(Data excerpts)
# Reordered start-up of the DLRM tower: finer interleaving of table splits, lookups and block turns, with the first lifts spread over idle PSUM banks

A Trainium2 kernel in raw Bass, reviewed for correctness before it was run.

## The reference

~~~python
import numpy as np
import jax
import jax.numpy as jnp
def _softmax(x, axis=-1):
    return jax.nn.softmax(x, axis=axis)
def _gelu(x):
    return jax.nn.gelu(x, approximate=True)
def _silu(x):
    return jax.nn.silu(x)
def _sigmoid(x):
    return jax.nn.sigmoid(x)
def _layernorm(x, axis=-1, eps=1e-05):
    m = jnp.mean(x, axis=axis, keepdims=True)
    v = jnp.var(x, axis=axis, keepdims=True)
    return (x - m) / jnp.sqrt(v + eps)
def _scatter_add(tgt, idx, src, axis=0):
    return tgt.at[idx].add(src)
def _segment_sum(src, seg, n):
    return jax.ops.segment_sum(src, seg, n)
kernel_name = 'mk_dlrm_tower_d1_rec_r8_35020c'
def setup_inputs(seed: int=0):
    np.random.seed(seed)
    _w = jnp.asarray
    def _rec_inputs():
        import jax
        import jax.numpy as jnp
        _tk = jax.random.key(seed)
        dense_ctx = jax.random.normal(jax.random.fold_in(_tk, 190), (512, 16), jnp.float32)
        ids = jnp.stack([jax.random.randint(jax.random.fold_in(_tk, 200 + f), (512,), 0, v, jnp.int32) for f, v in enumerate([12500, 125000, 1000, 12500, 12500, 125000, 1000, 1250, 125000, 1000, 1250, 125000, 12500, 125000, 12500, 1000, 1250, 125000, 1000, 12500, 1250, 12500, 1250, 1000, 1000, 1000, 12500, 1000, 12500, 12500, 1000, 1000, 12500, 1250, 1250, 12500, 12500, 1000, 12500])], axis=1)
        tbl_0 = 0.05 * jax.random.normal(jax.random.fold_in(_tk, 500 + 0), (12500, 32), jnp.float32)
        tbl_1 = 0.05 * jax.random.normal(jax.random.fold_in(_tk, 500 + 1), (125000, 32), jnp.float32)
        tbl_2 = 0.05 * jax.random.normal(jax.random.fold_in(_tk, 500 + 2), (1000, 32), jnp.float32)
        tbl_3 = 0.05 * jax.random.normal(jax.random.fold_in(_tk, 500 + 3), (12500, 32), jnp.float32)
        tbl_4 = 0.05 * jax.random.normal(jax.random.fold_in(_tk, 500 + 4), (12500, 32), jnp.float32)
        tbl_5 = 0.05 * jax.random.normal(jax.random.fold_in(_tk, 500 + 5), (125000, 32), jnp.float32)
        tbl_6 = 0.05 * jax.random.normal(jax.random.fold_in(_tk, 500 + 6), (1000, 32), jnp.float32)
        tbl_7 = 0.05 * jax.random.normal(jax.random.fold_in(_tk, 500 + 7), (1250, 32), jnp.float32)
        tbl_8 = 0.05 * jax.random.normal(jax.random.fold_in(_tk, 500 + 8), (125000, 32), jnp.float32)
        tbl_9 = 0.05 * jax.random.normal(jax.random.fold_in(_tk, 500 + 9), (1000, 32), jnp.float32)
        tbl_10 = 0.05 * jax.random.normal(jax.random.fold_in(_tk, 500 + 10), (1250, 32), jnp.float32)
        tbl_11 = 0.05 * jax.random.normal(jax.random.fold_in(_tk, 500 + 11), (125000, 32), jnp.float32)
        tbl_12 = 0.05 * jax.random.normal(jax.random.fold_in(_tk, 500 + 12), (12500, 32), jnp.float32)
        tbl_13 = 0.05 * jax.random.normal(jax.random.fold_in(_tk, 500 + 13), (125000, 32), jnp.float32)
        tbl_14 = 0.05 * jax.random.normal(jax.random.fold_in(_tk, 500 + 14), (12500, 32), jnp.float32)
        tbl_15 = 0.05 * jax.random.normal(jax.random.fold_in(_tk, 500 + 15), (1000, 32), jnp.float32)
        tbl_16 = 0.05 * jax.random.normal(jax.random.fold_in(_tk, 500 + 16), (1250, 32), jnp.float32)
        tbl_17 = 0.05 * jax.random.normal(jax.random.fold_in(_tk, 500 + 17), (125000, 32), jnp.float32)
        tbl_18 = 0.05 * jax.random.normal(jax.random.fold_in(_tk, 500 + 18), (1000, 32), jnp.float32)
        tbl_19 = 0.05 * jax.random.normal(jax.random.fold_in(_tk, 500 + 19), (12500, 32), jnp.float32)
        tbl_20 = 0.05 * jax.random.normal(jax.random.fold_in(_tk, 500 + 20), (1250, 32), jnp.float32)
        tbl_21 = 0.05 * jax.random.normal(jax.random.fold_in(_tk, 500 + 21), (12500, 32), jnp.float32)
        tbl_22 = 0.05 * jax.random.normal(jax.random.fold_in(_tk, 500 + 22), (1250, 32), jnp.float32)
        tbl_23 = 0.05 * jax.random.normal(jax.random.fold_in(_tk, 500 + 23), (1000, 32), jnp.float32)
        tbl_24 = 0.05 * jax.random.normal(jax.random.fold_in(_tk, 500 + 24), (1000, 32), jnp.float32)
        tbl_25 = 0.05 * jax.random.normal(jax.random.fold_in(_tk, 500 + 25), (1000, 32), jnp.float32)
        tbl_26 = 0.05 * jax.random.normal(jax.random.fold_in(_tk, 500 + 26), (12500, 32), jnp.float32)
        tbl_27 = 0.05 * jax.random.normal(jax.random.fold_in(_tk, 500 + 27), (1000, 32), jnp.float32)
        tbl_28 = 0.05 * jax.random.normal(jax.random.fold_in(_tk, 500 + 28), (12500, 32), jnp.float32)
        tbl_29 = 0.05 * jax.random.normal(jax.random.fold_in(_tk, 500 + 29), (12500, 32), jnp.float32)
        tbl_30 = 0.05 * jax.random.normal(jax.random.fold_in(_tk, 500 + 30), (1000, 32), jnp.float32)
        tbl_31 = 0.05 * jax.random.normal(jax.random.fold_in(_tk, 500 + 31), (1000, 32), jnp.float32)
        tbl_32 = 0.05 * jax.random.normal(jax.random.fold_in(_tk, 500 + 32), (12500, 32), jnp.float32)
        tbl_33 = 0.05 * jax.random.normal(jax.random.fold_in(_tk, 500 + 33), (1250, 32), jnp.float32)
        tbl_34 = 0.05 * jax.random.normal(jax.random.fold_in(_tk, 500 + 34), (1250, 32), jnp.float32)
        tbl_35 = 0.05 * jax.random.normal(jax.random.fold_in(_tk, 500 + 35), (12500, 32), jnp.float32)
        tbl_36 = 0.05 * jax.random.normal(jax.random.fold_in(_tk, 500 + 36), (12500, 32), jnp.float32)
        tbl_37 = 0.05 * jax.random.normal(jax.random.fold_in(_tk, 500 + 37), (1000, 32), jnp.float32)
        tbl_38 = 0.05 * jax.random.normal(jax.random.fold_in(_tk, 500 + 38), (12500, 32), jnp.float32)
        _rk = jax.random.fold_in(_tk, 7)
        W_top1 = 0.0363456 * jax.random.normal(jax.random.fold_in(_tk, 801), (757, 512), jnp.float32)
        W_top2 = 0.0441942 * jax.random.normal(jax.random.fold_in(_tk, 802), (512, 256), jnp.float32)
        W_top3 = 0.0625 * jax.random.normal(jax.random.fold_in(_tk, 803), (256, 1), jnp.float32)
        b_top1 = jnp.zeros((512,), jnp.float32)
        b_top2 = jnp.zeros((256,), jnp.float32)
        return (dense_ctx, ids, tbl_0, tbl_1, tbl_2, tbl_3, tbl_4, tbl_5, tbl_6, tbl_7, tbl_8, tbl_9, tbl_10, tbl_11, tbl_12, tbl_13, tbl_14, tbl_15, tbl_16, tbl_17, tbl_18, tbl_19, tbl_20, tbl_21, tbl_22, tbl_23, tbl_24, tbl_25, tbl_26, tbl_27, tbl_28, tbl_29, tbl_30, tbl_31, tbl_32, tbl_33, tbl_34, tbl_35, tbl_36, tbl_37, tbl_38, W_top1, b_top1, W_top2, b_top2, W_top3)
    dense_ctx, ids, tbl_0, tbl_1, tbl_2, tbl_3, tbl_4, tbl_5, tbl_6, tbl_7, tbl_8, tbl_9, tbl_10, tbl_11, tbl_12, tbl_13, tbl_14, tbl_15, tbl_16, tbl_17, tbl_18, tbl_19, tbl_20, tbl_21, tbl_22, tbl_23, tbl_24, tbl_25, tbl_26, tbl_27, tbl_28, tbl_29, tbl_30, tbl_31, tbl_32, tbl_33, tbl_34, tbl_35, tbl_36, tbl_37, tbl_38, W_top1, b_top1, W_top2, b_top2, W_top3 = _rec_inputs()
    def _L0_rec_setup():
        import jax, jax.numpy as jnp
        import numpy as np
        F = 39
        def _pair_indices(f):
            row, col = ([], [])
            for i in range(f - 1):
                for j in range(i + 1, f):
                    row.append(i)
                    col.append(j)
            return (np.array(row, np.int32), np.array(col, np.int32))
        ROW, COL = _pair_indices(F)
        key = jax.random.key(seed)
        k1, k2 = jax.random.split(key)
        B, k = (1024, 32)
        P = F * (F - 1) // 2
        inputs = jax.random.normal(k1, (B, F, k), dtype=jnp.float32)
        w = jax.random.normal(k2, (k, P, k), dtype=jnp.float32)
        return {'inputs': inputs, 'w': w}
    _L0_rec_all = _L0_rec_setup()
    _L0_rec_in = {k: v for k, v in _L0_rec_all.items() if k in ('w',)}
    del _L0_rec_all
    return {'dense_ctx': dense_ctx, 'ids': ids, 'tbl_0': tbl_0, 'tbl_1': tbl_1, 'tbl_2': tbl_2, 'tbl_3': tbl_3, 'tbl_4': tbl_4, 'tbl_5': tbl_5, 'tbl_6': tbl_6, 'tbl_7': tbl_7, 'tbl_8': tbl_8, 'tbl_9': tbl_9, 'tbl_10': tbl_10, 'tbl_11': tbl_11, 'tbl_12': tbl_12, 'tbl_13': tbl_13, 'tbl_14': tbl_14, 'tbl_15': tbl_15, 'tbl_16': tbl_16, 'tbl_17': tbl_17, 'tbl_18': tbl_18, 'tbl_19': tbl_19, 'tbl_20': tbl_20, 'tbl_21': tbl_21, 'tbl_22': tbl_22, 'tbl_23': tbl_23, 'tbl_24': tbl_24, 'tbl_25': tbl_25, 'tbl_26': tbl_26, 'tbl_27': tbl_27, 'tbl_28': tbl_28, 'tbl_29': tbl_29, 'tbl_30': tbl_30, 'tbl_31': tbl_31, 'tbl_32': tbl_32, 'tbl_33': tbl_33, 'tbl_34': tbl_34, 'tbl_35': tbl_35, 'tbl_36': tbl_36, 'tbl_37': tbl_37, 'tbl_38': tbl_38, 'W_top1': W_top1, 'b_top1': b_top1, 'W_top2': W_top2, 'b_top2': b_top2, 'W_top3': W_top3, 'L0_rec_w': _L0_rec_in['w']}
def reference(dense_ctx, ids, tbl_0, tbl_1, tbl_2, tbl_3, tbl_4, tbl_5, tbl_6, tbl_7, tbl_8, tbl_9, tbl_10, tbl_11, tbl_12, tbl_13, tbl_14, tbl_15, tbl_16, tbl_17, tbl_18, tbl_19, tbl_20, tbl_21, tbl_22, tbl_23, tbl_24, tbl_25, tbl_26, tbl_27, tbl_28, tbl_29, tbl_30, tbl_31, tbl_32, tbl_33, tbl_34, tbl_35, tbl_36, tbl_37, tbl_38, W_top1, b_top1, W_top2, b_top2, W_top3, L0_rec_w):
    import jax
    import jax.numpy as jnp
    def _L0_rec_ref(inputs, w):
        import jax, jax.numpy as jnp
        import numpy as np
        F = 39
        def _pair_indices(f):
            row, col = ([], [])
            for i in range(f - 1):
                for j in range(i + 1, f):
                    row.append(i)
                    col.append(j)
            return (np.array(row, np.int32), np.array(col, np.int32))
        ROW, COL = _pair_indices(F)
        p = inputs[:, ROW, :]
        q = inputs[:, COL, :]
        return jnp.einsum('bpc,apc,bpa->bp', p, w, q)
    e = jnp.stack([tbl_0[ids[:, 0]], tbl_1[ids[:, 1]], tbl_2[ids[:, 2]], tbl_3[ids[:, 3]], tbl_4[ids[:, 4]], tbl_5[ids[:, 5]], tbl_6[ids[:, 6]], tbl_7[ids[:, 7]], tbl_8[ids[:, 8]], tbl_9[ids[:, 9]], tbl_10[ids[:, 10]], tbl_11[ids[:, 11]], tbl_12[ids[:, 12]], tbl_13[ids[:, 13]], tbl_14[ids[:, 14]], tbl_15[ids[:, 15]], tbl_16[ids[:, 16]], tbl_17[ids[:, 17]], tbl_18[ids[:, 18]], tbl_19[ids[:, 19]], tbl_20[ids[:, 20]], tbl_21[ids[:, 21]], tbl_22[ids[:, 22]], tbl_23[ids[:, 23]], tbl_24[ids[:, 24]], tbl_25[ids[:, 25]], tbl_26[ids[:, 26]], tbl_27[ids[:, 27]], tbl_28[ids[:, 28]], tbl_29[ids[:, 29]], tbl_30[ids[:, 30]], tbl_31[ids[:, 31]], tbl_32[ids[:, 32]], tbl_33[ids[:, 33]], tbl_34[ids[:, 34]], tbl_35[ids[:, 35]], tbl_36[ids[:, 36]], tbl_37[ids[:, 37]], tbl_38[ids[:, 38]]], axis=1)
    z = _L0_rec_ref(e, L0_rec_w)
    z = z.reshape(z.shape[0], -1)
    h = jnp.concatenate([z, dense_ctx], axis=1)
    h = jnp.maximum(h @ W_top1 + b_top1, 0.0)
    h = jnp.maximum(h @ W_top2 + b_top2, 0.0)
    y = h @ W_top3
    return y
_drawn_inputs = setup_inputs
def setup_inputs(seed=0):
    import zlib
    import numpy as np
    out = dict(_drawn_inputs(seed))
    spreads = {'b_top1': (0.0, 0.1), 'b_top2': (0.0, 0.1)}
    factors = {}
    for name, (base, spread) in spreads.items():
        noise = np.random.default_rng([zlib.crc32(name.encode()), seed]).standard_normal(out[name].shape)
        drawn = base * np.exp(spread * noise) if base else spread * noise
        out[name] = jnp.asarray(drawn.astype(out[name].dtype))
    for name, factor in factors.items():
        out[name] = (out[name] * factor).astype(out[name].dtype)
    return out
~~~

▶ _GOAL OF THE EXERCISE_:
The required output is every line above from the one with "tbl_23 = 0.05" down to the one with "W_top1 = 0.0363456", restated word for word, ends included.

▶ _WRITTEN SOLUTION_:
        tbl_23 = 0.05 * jax.random.normal(jax.random.fold_in(_tk, 500 + 23), (1000, 32), jnp.float32)
        tbl_24 = 0.05 * jax.random.normal(jax.random.fold_in(_tk, 500 + 24), (1000, 32), jnp.float32)
        tbl_25 = 0.05 * jax.random.normal(jax.random.fold_in(_tk, 500 + 25), (1000, 32), jnp.float32)
        tbl_26 = 0.05 * jax.random.normal(jax.random.fold_in(_tk, 500 + 26), (12500, 32), jnp.float32)
        tbl_27 = 0.05 * jax.random.normal(jax.random.fold_in(_tk, 500 + 27), (1000, 32), jnp.float32)
        tbl_28 = 0.05 * jax.random.normal(jax.random.fold_in(_tk, 500 + 28), (12500, 32), jnp.float32)
        tbl_29 = 0.05 * jax.random.normal(jax.random.fold_in(_tk, 500 + 29), (12500, 32), jnp.float32)
        tbl_30 = 0.05 * jax.random.normal(jax.random.fold_in(_tk, 500 + 30), (1000, 32), jnp.float32)
        tbl_31 = 0.05 * jax.random.normal(jax.random.fold_in(_tk, 500 + 31), (1000, 32), jnp.float32)
        tbl_32 = 0.05 * jax.random.normal(jax.random.fold_in(_tk, 500 + 32), (12500, 32), jnp.float32)
        tbl_33 = 0.05 * jax.random.normal(jax.random.fold_in(_tk, 500 + 33), (1250, 32), jnp.float32)
        tbl_34 = 0.05 * jax.random.normal(jax.random.fold_in(_tk, 500 + 34), (1250, 32), jnp.float32)
        tbl_35 = 0.05 * jax.random.normal(jax.random.fold_in(_tk, 500 + 35), (12500, 32), jnp.float32)
        tbl_36 = 0.05 * jax.random.normal(jax.random.fold_in(_tk, 500 + 36), (12500, 32), jnp.float32)
        tbl_37 = 0.05 * jax.random.normal(jax.random.fold_in(_tk, 500 + 37), (1000, 32), jnp.float32)
        tbl_38 = 0.05 * jax.random.normal(jax.random.fold_in(_tk, 500 + 38), (12500, 32), jnp.float32)
        _rk = jax.random.fold_in(_tk, 7)
        W_top1 = 0.0363456 * jax.random.normal(jax.random.fold_in(_tk, 801), (757, 512), jnp.float32)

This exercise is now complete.